Агата медленно пятилась назад, шепча:
— Господи, мне ничего не надо… не надо… Это ужас, это больное воображение, этого не может быть…
Тюльпан Тимурович упал со стула и пополз за ней, вытянув вперед руки.
— Прости… только прости, чтобы отпустил этот холод, эта пустота… Там бесполезно сожалеть, я знаю… Простить должна ты, чтобы я отправился в рай… Ну же, Агата… ты так похожа на нее…
— Я не она! Я не могу простить за нее! Будь ты проклят! Червь! Отправляйся туда, где тебя ждут! — выкрикнула Агата, отвернулась к стене и заплакала. Она знала, что у ее мамы была сестра, но никто не знал, как страшно она покинула этот мир.
Когда ее содрогающихся плеч коснулись теплые руки Марка, все уже было кончено. Безжизненное тело Тюльпана Тимуровича с вытянутыми вперед руками и остановившимися глазами лежало, распластавшись на полу. Человек этот и в жизни не принес никому ничего хорошего, и в смерти выглядел гадко.
— Все кончено! — гладил ее по голове Марк. — Теперь все кончено, мы оба были игрушками в руках этого больного человека.
— Ты, ты главное мое сокровище, — подняла на него заплаканные глаза Агата.
— А твои тридцать процентов? — усмехнулся Марк.
Агата покачала головой:
— Они не мои…
— Не дури!
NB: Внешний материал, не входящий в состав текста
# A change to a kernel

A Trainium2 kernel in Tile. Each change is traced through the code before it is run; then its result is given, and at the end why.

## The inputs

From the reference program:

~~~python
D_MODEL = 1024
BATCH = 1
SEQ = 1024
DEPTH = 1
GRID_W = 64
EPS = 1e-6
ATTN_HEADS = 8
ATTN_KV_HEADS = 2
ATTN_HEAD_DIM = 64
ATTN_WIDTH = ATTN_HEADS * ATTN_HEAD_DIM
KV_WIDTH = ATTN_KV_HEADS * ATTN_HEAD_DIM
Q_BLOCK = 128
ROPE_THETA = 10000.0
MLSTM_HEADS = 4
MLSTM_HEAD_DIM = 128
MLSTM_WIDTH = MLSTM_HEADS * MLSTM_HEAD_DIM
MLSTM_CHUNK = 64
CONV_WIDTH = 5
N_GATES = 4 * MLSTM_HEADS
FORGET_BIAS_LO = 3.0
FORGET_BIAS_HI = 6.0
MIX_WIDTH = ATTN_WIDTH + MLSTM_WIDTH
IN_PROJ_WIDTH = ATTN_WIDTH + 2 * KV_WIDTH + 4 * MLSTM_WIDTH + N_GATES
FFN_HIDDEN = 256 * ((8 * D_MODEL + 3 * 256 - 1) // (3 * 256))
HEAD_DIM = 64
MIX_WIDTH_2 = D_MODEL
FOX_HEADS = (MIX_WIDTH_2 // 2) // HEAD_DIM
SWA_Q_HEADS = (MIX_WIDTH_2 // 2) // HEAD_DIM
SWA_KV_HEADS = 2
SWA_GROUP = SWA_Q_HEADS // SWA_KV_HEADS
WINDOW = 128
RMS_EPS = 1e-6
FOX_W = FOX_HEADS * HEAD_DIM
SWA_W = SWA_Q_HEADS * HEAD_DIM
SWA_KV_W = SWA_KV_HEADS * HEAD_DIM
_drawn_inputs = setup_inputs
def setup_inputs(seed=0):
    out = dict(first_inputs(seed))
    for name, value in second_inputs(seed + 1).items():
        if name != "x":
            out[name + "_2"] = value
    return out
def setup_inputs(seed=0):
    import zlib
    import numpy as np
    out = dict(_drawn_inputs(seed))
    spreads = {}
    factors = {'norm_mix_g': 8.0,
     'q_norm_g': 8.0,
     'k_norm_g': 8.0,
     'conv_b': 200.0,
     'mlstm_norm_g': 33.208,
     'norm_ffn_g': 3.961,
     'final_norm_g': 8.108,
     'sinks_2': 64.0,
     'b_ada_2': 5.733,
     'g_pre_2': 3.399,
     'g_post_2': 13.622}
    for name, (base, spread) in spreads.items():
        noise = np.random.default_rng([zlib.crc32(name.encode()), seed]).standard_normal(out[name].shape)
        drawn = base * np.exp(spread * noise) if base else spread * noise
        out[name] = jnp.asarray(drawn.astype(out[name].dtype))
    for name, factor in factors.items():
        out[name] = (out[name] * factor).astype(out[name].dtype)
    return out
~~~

Возьми и отдай все в Фонд борьбы с раком или в какой-нибудь другой! — подала голос Антонина. — И вообще, хватит обниматься, меня-то кто-нибудь развяжет?
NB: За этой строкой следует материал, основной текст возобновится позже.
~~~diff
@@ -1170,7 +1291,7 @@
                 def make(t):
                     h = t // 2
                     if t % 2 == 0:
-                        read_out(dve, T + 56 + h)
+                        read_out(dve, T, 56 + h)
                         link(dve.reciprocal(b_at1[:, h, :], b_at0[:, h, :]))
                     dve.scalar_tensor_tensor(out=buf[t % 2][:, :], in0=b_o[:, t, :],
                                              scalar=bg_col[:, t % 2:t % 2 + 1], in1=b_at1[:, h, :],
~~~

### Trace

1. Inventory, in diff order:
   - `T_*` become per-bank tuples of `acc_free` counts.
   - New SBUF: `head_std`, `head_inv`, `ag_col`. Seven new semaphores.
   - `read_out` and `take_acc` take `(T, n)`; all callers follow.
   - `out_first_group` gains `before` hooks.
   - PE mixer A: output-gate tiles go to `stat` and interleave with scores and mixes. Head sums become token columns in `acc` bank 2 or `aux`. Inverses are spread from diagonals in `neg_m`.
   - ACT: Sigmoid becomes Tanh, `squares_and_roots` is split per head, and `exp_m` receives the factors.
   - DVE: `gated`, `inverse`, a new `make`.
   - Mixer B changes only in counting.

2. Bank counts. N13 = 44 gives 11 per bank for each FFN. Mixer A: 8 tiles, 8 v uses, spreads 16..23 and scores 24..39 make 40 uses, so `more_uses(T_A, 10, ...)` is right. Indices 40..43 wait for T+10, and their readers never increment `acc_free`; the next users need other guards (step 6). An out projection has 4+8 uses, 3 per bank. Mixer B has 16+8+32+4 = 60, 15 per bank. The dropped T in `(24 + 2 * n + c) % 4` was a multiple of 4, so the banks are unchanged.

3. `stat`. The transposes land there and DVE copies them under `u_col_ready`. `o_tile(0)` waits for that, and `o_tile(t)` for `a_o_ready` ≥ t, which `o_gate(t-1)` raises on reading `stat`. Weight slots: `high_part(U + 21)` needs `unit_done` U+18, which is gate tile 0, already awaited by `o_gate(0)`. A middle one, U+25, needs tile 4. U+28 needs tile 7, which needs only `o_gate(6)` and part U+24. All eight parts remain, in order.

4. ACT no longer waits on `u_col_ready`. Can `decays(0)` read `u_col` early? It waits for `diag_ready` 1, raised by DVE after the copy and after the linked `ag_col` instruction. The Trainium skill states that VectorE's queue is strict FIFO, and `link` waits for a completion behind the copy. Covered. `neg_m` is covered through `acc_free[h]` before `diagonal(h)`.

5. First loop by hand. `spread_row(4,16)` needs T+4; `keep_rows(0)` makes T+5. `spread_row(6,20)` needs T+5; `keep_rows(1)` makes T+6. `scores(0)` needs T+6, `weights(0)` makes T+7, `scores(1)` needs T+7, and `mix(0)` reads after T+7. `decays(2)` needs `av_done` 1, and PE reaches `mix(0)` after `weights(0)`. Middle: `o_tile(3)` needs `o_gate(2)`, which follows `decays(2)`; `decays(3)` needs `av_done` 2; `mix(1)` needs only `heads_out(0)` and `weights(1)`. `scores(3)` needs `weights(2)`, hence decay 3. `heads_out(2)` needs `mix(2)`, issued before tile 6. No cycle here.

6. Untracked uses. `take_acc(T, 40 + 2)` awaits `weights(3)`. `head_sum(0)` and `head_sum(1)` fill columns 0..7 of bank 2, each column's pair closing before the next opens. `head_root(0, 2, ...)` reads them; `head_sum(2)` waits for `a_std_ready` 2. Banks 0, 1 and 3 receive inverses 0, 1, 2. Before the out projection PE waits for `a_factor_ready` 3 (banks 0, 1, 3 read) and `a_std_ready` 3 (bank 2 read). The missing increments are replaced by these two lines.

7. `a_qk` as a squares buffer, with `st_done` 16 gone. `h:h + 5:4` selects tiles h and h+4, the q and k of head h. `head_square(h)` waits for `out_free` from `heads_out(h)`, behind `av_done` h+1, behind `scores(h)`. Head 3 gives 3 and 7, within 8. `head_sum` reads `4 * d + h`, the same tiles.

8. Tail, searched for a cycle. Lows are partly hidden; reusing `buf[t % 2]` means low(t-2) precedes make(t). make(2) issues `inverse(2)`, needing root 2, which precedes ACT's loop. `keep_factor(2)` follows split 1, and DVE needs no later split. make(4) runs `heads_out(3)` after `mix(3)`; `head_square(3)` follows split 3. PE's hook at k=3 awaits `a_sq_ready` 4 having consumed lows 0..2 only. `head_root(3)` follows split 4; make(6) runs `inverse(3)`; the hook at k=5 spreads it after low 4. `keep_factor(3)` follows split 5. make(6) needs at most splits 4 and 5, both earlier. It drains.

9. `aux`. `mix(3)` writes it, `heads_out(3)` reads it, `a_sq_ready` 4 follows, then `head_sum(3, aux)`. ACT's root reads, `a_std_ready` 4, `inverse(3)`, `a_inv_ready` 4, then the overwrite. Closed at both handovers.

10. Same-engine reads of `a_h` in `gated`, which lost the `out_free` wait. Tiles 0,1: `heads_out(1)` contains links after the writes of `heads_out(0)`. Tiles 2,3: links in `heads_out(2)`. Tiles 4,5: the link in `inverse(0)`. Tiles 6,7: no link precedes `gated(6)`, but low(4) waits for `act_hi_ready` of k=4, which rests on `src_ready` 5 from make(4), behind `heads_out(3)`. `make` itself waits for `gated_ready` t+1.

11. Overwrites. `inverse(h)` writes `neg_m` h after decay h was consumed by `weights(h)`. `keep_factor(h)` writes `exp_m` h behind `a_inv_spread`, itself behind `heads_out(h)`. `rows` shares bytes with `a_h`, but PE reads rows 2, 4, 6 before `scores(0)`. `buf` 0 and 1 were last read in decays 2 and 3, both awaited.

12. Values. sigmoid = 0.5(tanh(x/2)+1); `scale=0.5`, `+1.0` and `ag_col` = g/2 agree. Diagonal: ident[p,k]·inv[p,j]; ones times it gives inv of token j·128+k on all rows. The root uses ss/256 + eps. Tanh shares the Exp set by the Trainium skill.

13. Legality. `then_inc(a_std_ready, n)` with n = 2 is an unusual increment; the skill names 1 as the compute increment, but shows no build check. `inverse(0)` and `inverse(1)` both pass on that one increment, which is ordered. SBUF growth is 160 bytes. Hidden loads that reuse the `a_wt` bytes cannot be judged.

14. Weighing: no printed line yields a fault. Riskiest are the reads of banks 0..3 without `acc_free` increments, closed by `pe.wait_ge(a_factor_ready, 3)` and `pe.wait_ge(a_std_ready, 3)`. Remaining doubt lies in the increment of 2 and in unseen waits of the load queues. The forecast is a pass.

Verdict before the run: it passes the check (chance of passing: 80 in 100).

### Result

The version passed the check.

— А ты не такая уж и больная, — улыбнулась сквозь слезы Агата, — раз вынесла такое…
— Пожалуй, я начну писать книги, где будут переплетаться мистика, история и любовь, — улыбнулась в ответ Антонина, — а еще мы наконец-то по-человечески похороним твою тетю.
Марк подошел к Тосе и принялся развязывать веревки.
На белой шее Тоси на тоненькой золотой цепочке висел золотой чертик и поблескивающими глазками словно подмигивал.
Марк остановился и поманил Агату к себе.
— Эксклюзивная модель, ты рассказывала мне…
— Что? — не поняла Тося и перехватила его взгляд. — А… это… интересная вещица. Вот как не верить в приметы. Носила крестик, и все было хорошо, нацепила чертика и на тебе…
— Откуда он у тебя? — Слезы мгновенно высохли на глазах Агаты, так как она узнала чертика Игоря.
— А что такое? Почему у вас такие лица?
— Это чертик Игоря, убитого в своей машине, и взять его у него мог только убийца, услугами которого всегда пользовался Тюльпан, — сказала Агата, — Тося, я не шучу, где ты его взяла?
Антонина испуганно заморгала ресницами.
— Мне подарил его твой бывший муж… с пожеланиями здоровья и счастья, а также он попросил помочь ему заслужить твое прощение, — ответила Тося.
Марк с Агатой посмотрели друг на друга.
— Говоришь, муж у тебя изменился и любит деньги? Не слишком ли разительные перемены? Директор кладбища…. Не сам ли он себе и поставляет клиентов?
— Похоже, что он нашел себя… — кивнула Агата, слегка улыбаясь, — только почему он, выполнив заказ Тюльпана, убив Игоря, не взял главной улики — сумки, а взял этого чертенка?
— А это пусть его спросят в милиции. У меня все записано, и опергруппа уже выехала, так что все будет хорошо, — обнял за плечи Агату Марк.
— Горько! — вздохнула Тося, наблюдая за ними, и добавила: — Наконец-то в этих стенах произошло хоть что-то хорошее.
— В память всех замученных здесь людей мы будем счастливы, — сказала Агата, держась за руку Марка.